The Green Grid
- Formation: February 26, 2007
- Type: Non-profit
- Headquarters: Washington, DC
- Location: International;
- Members: 35+
- Website: Official website

= The Green Grid =

Consortium improve the resource efficiency of data centers

The Green Grid is a nonprofit, industry consortium of end-users, policy-makers, technology providers, facility architects, and utility companies collaborating to improve the resource efficiency of data centers.

As business demands increase, so does the number of data center facilities which house a rising amount of IT equipment.
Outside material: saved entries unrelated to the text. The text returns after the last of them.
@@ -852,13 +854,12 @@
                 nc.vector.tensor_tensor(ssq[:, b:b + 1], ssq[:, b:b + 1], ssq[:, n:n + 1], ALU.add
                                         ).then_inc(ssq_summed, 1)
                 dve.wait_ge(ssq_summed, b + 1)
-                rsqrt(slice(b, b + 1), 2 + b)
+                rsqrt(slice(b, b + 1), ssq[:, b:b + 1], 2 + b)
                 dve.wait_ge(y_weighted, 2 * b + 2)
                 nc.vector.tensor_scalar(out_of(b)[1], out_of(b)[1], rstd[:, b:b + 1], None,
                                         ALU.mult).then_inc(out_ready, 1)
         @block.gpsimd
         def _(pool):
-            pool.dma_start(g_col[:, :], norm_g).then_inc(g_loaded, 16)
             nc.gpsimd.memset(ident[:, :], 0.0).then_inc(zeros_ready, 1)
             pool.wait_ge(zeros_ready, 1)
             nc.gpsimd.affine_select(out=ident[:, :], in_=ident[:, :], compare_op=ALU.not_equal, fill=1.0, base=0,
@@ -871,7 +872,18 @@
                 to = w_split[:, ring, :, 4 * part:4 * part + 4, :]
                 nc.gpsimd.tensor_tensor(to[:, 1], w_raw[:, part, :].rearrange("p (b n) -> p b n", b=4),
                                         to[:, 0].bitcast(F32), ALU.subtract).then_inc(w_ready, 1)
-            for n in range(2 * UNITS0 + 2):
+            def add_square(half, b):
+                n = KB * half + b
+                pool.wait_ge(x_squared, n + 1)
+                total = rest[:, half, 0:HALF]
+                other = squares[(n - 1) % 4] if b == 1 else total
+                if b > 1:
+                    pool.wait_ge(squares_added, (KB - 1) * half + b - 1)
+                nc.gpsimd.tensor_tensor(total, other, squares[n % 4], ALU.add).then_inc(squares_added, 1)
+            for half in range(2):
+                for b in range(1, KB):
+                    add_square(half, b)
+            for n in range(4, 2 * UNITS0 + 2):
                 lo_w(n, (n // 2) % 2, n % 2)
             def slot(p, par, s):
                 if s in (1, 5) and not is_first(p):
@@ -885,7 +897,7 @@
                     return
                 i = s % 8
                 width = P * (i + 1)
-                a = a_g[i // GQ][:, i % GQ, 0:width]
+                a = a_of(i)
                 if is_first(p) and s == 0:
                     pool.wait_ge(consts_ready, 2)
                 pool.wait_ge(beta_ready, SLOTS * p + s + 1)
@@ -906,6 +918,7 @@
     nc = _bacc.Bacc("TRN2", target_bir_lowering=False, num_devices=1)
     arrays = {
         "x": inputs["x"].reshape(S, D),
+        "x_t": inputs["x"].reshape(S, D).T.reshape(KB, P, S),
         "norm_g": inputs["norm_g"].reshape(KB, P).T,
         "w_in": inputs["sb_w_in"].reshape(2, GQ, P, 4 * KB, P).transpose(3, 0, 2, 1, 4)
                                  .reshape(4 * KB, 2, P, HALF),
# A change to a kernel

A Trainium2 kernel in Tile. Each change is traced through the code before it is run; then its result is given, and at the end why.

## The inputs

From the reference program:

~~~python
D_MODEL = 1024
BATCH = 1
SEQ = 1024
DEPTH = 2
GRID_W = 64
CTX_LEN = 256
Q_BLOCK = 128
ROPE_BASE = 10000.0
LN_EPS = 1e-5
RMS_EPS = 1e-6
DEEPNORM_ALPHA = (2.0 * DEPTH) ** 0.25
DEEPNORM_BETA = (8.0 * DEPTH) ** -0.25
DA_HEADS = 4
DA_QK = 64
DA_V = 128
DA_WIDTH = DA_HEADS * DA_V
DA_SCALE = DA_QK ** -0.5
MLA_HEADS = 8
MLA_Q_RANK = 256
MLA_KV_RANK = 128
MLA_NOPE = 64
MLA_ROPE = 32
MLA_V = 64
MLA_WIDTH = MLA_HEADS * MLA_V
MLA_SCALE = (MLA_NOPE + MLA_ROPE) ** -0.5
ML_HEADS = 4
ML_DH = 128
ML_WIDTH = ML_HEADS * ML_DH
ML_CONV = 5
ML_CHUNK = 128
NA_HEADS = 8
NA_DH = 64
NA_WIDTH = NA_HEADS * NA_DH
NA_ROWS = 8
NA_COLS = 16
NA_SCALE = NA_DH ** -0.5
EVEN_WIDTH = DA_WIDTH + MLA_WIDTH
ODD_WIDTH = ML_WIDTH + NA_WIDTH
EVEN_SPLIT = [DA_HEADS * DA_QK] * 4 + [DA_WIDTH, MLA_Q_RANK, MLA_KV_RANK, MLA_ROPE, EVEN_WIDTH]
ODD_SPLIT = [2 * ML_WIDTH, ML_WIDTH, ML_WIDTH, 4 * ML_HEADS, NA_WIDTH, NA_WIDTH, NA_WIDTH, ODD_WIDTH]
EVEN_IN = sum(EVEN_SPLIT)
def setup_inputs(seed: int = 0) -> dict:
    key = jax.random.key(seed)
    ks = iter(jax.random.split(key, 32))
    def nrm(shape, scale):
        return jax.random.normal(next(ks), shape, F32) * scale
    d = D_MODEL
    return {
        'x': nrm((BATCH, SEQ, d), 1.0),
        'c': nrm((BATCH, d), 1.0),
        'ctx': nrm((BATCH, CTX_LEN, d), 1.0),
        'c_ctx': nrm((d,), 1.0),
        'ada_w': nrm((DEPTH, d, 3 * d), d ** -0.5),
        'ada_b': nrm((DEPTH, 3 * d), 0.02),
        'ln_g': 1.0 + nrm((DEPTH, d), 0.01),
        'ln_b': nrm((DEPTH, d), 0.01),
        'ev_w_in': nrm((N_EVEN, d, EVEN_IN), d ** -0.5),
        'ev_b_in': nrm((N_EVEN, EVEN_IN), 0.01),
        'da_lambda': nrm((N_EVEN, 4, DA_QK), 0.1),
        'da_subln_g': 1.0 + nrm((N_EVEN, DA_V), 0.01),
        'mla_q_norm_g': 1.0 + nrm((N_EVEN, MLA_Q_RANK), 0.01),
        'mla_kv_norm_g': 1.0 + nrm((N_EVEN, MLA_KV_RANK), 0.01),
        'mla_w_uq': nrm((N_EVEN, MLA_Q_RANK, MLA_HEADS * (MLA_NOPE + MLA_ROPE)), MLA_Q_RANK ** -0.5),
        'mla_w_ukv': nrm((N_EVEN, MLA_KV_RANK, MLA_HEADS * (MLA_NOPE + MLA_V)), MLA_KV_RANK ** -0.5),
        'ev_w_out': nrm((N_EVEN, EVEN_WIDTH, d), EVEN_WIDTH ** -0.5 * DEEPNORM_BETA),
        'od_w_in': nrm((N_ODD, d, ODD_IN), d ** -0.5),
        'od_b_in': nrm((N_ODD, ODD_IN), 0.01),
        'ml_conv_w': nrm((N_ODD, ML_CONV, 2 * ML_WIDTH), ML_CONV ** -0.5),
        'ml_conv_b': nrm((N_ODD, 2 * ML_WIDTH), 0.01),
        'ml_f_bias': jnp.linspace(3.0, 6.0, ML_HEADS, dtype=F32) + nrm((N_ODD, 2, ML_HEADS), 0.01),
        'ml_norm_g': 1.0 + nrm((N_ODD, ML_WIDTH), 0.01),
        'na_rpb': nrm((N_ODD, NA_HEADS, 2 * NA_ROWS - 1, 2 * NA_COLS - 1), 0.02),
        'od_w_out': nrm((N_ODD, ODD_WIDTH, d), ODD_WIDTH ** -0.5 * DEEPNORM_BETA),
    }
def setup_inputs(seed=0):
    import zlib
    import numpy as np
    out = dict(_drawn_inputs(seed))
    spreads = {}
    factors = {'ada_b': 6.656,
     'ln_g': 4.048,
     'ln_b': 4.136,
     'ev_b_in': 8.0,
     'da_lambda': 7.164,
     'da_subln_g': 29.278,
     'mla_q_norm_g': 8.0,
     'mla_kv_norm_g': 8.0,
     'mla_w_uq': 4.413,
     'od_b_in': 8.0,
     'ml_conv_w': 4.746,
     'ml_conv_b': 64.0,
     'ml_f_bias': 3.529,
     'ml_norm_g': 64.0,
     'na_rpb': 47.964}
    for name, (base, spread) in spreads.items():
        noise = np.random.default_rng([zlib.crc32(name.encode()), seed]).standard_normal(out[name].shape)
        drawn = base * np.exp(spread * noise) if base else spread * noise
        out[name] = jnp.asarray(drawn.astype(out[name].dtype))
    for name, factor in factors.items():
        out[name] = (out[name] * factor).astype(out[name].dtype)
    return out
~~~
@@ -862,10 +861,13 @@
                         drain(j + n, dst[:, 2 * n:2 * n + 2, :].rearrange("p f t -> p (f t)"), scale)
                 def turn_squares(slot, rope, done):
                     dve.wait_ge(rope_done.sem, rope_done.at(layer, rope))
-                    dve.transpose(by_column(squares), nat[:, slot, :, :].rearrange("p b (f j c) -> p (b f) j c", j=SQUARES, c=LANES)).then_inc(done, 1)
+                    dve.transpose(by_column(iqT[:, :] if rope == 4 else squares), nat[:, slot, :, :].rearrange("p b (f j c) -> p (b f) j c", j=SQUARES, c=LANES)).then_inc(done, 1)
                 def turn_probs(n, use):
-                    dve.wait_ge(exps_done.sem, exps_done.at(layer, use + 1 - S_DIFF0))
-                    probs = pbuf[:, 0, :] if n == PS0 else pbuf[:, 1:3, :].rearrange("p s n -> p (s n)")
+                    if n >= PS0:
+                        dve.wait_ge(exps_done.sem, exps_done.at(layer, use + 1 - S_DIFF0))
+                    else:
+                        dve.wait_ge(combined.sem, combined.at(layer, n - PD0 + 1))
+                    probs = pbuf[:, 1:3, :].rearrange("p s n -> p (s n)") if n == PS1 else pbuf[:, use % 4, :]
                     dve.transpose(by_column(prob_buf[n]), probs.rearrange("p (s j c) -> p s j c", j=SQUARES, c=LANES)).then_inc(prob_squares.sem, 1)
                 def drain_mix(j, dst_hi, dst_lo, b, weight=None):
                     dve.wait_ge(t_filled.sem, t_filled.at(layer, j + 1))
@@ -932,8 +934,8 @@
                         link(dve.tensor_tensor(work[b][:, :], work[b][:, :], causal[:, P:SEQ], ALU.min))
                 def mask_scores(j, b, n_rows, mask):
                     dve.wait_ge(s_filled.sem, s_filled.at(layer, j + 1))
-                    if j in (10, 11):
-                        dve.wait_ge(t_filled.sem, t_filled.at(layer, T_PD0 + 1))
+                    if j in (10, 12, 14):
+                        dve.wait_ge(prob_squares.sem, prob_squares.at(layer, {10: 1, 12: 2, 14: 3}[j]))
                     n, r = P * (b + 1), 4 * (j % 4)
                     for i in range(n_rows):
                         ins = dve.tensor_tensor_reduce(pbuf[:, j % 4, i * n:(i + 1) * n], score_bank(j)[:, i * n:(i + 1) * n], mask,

Data center managers run into resource limits on electrical power, cooling, and space.

==History==
An initial announcement in April 2006 included members Advanced Micro Devices, Dell, Hewlett-Packard, IBM, and Sun Microsystems.
They were soon joined by Intel and Microsoft.
By February 26, 2007, APC by Schneider Electric, Rackable Systems, SprayCool (later part of Parker Hannifin), and VMware had joined the effort, and a meeting in April 2007 was announced.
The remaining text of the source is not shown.